In the entries that follow, find the line containing "for q = 16."; from there, copy every line exactly through the line containing "In every case".

▶ RAW DATA

──────────────────────────────

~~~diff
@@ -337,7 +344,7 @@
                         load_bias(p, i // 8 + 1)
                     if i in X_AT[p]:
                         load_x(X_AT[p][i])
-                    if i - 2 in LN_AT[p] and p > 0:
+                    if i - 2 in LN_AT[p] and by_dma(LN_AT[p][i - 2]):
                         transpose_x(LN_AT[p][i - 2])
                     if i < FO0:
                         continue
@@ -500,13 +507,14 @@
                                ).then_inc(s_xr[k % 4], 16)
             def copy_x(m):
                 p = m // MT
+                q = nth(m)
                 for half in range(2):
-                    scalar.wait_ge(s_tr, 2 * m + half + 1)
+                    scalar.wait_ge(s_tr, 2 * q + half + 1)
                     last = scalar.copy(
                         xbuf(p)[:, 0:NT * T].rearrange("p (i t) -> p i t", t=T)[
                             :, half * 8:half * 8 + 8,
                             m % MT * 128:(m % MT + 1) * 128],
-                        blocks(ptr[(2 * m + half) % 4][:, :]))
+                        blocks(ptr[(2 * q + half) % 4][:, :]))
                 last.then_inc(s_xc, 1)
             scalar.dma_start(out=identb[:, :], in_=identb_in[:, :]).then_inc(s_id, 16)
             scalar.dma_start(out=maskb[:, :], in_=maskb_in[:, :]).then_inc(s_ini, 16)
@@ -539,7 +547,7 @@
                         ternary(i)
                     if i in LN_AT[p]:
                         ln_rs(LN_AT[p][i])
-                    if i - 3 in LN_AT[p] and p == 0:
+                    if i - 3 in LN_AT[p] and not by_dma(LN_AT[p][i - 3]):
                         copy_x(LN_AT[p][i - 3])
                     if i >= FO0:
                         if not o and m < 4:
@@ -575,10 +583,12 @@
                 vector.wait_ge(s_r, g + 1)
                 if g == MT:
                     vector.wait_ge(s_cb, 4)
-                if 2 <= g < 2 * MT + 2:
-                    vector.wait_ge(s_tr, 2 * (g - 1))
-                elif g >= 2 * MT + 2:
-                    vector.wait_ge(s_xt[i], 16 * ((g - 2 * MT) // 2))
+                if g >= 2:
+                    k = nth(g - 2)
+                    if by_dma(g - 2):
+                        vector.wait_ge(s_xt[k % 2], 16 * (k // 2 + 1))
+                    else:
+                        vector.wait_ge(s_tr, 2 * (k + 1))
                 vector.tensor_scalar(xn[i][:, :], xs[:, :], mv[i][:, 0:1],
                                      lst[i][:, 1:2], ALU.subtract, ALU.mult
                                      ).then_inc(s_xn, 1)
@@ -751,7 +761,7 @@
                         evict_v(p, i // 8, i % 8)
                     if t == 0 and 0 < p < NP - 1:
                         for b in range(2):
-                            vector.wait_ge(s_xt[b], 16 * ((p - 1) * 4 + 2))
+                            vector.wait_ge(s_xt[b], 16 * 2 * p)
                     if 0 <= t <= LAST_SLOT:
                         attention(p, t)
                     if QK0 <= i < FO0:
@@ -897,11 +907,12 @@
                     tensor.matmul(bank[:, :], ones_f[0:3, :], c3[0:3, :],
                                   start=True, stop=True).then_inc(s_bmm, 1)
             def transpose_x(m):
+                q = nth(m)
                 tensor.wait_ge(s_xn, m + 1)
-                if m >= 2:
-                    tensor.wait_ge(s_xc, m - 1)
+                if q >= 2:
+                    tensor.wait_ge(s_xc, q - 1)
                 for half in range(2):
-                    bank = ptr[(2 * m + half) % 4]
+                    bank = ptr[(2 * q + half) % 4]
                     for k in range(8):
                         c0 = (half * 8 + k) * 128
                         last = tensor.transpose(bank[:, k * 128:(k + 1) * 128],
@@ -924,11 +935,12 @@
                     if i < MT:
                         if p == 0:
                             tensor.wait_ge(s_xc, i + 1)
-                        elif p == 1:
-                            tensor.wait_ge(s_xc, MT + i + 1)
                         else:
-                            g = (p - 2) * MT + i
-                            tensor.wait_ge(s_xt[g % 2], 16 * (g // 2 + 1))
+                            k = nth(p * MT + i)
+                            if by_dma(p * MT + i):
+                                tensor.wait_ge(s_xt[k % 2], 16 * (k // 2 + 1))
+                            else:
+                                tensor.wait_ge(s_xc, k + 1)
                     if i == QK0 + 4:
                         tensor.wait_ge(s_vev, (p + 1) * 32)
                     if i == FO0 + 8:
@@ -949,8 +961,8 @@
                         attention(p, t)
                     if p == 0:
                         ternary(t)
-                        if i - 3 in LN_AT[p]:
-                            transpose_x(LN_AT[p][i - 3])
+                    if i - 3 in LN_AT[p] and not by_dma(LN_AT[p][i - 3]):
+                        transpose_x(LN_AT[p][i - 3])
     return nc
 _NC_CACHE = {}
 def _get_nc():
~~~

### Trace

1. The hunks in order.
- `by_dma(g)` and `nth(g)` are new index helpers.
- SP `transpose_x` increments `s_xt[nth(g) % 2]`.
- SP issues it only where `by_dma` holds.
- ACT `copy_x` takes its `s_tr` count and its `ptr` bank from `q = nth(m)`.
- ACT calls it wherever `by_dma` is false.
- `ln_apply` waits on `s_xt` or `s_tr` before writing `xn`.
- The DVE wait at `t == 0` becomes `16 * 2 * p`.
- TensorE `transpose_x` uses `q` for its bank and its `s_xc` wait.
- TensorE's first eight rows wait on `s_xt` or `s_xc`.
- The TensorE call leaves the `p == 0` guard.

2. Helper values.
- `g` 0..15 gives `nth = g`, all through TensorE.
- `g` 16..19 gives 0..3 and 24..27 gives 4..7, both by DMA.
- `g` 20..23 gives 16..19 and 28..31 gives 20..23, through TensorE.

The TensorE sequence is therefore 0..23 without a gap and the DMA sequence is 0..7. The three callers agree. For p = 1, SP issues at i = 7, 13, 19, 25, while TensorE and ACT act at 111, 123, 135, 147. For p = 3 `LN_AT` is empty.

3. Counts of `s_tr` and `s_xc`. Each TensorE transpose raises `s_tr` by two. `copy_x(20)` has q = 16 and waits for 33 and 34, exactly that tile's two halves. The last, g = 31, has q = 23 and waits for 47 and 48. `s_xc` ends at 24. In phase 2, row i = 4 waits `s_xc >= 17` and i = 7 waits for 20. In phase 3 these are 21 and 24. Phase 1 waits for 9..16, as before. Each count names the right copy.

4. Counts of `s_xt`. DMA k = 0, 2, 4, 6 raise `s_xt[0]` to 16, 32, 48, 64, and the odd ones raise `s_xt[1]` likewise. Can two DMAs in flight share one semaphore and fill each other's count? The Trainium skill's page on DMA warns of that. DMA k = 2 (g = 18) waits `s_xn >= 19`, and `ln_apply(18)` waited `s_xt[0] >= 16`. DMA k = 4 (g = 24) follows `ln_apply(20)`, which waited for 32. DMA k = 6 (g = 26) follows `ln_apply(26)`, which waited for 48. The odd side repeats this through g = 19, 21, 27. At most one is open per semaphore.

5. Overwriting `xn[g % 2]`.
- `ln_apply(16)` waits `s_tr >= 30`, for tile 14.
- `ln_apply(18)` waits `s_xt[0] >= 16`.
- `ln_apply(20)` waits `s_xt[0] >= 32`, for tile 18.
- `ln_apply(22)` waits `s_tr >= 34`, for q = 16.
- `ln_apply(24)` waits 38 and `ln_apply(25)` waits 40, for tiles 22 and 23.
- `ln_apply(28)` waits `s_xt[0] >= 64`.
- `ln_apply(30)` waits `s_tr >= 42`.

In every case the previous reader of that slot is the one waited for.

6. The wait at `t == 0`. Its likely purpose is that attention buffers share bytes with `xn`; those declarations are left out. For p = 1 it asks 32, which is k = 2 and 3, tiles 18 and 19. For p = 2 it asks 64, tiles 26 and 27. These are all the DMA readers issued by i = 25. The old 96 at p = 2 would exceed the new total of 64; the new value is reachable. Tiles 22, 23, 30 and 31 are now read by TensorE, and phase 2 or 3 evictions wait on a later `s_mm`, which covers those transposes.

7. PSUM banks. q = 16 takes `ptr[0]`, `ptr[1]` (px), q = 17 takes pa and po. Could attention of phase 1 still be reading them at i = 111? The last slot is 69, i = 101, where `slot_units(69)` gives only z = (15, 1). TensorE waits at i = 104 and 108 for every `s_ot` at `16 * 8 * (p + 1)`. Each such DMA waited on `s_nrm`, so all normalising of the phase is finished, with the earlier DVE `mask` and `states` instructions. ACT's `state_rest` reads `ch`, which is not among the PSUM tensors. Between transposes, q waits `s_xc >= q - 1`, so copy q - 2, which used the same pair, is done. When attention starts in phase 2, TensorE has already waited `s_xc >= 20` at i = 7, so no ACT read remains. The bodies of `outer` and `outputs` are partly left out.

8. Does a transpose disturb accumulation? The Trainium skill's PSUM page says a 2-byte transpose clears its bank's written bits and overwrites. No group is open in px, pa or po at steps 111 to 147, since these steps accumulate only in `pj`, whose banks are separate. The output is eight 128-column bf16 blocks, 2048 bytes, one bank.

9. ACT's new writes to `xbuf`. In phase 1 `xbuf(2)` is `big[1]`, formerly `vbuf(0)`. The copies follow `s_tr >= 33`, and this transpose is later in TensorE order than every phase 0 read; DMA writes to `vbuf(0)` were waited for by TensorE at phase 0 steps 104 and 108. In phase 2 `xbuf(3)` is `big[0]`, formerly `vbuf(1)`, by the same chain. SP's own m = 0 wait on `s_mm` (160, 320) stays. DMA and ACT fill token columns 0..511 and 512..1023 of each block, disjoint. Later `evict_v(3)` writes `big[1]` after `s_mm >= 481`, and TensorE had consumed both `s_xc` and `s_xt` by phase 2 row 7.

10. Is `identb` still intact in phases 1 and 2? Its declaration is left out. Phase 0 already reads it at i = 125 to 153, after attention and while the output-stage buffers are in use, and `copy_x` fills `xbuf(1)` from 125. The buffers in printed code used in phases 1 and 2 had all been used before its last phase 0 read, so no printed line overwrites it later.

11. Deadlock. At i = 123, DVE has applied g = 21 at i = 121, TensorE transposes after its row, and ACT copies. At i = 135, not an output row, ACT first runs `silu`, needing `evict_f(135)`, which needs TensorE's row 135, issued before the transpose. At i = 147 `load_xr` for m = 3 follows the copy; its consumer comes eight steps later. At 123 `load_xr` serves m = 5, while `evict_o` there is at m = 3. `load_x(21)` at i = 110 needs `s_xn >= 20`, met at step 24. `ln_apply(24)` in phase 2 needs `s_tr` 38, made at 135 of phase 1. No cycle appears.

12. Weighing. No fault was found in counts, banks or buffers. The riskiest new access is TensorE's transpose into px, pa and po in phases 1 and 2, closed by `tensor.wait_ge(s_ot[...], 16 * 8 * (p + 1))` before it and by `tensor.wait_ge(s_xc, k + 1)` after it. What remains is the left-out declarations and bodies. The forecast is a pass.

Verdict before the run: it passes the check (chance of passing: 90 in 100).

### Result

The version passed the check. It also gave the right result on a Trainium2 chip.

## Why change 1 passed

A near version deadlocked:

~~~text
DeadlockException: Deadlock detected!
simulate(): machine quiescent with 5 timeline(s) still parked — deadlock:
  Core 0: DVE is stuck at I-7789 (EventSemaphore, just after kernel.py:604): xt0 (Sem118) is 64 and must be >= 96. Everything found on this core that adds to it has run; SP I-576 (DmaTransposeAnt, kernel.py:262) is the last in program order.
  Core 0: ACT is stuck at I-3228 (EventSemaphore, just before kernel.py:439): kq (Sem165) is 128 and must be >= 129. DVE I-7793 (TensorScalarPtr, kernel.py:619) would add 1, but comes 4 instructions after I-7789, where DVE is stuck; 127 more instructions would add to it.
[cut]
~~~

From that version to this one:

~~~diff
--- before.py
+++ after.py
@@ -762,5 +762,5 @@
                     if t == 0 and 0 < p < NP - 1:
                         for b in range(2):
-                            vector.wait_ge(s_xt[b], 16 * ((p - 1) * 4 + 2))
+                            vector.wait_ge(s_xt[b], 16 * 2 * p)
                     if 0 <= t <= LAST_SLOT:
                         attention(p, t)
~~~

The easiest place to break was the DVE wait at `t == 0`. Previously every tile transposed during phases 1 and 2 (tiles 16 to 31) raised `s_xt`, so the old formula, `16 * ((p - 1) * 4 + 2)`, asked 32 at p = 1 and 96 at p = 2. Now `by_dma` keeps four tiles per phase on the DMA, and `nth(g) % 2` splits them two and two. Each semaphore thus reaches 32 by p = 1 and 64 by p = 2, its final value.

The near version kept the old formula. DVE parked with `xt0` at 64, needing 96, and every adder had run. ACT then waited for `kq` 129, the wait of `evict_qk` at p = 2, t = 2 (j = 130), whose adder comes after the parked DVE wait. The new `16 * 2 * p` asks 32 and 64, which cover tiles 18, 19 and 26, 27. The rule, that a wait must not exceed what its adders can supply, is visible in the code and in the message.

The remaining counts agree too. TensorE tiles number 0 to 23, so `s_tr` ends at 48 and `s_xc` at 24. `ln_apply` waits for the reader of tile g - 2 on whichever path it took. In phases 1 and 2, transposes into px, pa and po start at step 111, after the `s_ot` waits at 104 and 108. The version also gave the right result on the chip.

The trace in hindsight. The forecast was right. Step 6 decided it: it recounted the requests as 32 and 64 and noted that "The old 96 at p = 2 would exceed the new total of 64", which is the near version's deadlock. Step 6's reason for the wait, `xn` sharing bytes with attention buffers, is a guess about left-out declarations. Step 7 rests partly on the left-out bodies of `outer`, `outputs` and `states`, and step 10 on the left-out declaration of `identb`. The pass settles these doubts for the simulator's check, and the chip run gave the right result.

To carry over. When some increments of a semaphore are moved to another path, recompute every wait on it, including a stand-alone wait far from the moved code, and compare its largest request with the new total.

──────────────────────────────

▶ WRITTEN RESPONSE
- `ln_apply(22)` waits `s_tr >= 34`, for q = 16.
- `ln_apply(24)` waits 38 and `ln_apply(25)` waits 40, for tiles 22 and 23.
- `ln_apply(28)` waits `s_xt[0] >= 64`.
- `ln_apply(30)` waits `s_tr >= 42`.

In every case the previous reader of that slot is the one waited for.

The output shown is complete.